YOUR TASK
Output every line of the data exactly as it appears.

DATA PROVIDED
____

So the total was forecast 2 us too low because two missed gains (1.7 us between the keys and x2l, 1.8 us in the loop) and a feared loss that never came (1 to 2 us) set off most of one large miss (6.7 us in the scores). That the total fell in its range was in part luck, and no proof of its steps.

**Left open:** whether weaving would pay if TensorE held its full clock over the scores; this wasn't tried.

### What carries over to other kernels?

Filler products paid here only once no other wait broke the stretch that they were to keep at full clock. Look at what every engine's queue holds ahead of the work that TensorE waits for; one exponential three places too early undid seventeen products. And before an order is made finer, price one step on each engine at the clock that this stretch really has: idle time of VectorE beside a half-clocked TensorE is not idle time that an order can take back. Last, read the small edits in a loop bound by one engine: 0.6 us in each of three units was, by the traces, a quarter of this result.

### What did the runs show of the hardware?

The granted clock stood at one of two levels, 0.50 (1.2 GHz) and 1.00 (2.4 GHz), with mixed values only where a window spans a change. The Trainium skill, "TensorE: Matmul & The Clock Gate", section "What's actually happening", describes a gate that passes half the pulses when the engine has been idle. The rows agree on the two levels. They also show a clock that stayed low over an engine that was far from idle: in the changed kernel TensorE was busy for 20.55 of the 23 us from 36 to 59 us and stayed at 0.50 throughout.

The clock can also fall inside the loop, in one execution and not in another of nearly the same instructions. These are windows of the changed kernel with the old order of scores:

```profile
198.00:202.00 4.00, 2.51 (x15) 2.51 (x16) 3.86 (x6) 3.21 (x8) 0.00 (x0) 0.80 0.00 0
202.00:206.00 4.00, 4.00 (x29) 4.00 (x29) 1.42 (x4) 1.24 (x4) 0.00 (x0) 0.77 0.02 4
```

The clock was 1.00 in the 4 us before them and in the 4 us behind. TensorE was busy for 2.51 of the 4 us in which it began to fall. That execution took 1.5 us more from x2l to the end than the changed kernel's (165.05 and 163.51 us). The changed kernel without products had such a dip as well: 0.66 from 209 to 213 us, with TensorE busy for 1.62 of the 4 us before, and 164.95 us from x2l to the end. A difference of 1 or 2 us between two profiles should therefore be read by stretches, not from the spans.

____

RESULT FOR THIS EXERCISE
So the total was forecast 2 us too low because two missed gains (1.7 us between the keys and x2l, 1.8 us in the loop) and a feared loss that never came (1 to 2 us) set off most of one large miss (6.7 us in the scores). That the total fell in its range was in part luck, and no proof of its steps.

**Left open:** whether weaving would pay if TensorE held its full clock over the scores; this wasn't tried.

### What carries over to other kernels?

Filler products paid here only once no other wait broke the stretch that they were to keep at full clock. Look at what every engine's queue holds ahead of the work that TensorE waits for; one exponential three places too early undid seventeen products. And before an order is made finer, price one step on each engine at the clock that this stretch really has: idle time of VectorE beside a half-clocked TensorE is not idle time that an order can take back. Last, read the small edits in a loop bound by one engine: 0.6 us in each of three units was, by the traces, a quarter of this result.

### What did the runs show of the hardware?

The granted clock stood at one of two levels, 0.50 (1.2 GHz) and 1.00 (2.4 GHz), with mixed values only where a window spans a change. The Trainium skill, "TensorE: Matmul & The Clock Gate", section "What's actually happening", describes a gate that passes half the pulses when the engine has been idle. The rows agree on the two levels. They also show a clock that stayed low over an engine that was far from idle: in the changed kernel TensorE was busy for 20.55 of the 23 us from 36 to 59 us and stayed at 0.50 throughout.

The clock can also fall inside the loop, in one execution and not in another of nearly the same instructions. These are windows of the changed kernel with the old order of scores:

```profile
198.00:202.00 4.00, 2.51 (x15) 2.51 (x16) 3.86 (x6) 3.21 (x8) 0.00 (x0) 0.80 0.00 0
202.00:206.00 4.00, 4.00 (x29) 4.00 (x29) 1.42 (x4) 1.24 (x4) 0.00 (x0) 0.77 0.02 4
```

The clock was 1.00 in the 4 us before them and in the 4 us behind. TensorE was busy for 2.51 of the 4 us in which it began to fall. That execution took 1.5 us more from x2l to the end than the changed kernel's (165.05 and 163.51 us). The changed kernel without products had such a dip as well: 0.66 from 209 to 213 us, with TensorE busy for 1.62 of the 4 us before, and 164.95 us from x2l to the end. A difference of 1 or 2 us between two profiles should therefore be read by stretches, not from the spans.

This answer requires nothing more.